La conception du livre a permis à l’auteur de conjurer les clichés qui collent à la peau de son État, de sa supposée “superficialité” à sa “spiritualité” exacerbée et, surtout, de la façon dont ces visions, plutôt antinomiques, “cohabitent dans l’esprit des gens”. Tout en louant Los Angeles comme “la capitale créative du monde”, il n’omet pas son évolution et sa gentrification qui empêchent nombre d’habitant·e·s d’y vivre.
“La Californie, comme le reste du monde, est en train de changer radicalement. Cette année, un nombre de feux sans précédent ont ravagé l’État. Une grande partie de Yosemite a été brûlée. Dans mon quartier, les nombreuses belles maisons de style espagnol construites dans les années 1920 et 1940 sont détruites et remplacées par de grands ‘Mac Manoirs’.

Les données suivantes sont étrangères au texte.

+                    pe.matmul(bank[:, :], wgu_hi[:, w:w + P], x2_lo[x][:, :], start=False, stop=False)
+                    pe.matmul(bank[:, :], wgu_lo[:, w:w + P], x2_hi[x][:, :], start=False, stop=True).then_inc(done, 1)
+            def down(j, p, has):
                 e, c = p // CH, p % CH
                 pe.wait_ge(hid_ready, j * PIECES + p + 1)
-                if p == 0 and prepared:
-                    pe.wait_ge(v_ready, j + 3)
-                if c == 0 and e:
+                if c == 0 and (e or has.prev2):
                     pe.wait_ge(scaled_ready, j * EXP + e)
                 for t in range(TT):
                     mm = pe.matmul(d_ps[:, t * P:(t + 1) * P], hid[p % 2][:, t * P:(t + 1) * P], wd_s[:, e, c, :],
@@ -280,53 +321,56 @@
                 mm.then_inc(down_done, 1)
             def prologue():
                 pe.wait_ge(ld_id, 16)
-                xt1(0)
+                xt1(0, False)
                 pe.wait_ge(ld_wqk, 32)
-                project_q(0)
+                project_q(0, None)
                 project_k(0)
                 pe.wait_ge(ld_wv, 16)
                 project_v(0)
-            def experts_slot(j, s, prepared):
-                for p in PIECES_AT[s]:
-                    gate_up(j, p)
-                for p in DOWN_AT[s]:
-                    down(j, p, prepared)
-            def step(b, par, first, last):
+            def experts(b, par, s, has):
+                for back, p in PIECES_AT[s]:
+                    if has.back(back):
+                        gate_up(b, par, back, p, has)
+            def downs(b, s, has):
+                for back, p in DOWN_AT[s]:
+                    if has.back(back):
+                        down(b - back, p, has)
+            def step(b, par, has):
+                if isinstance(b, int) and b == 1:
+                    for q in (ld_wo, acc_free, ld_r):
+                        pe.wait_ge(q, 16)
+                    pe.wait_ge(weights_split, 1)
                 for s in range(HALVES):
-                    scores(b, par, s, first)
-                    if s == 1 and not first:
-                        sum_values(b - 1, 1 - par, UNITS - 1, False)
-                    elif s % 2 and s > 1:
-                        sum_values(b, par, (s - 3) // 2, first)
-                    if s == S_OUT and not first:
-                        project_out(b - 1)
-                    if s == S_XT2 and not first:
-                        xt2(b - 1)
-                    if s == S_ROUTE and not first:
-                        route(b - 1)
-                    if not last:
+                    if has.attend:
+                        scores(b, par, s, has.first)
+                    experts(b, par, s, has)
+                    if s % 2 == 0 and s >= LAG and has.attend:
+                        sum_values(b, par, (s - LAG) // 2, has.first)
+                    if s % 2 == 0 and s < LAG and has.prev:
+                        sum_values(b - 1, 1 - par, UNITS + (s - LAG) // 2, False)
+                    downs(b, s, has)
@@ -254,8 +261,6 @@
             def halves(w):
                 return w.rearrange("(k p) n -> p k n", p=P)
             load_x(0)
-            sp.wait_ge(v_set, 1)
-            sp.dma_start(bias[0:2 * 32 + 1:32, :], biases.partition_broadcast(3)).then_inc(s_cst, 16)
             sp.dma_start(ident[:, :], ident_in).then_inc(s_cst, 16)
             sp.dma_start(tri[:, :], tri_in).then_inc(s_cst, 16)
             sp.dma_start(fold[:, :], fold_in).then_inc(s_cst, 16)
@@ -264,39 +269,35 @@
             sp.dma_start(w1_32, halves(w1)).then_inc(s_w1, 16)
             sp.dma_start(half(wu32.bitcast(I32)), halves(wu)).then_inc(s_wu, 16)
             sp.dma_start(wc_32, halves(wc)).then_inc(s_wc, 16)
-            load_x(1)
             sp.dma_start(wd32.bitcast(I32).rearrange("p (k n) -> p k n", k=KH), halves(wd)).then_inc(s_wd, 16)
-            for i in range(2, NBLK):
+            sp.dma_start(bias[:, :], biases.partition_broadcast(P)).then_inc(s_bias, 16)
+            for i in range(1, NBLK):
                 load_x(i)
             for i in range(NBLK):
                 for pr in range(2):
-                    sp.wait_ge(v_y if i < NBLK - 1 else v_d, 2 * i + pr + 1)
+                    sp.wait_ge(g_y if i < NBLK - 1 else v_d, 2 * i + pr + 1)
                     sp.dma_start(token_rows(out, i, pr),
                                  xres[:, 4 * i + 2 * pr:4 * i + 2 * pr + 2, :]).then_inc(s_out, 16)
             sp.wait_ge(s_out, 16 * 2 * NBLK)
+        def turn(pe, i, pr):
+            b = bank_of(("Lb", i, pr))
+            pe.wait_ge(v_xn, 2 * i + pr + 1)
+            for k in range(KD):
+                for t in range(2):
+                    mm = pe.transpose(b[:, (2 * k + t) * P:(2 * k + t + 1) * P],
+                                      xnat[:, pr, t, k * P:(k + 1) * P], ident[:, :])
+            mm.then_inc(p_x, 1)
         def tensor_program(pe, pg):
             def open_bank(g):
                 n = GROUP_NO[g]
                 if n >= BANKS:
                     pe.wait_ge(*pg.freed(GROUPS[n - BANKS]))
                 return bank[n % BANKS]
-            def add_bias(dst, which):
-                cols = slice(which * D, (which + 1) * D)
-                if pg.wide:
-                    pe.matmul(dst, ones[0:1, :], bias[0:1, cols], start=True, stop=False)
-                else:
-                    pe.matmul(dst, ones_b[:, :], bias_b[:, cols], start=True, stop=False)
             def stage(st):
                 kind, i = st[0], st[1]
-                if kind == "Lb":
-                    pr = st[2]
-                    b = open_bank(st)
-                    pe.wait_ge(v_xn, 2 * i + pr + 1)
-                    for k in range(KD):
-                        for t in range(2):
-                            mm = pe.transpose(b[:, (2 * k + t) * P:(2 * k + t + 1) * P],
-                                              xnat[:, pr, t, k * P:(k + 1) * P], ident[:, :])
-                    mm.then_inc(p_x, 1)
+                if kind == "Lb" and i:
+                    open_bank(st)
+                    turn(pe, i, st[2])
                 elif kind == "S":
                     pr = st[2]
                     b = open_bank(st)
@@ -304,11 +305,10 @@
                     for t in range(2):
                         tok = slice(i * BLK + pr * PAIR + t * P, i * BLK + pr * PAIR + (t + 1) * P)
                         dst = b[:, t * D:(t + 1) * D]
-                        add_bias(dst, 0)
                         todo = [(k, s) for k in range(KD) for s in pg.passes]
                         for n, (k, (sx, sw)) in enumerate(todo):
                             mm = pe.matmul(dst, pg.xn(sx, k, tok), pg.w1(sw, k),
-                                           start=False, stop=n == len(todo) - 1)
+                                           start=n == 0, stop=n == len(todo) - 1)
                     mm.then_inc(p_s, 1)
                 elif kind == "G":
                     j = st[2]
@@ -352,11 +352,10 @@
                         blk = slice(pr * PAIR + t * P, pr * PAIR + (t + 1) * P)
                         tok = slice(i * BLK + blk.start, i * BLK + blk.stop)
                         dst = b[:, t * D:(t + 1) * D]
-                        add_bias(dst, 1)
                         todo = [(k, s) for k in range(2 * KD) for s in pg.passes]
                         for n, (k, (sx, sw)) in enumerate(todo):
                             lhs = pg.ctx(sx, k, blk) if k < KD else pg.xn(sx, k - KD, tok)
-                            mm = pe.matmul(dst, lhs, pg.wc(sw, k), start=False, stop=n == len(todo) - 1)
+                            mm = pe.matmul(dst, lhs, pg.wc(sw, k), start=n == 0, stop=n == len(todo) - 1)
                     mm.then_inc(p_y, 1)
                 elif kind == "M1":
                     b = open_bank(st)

C’est compréhensible au vu de la hausse des prix de l’immobilier, mais je vois la romance s’effacer un peu. C’est peut-être pour cela que je suis tant attiré par la photographie comme un moyen de documenter ce que je vois et ce que je vis. Je fais des photos depuis les années 1980 et la majorité de ce que j’ai immortalisé n’existe plus. Au plus profond de moi-même, je veux documenter ce qu’il se passe – si possible, de façon artistique”, analyse le curateur.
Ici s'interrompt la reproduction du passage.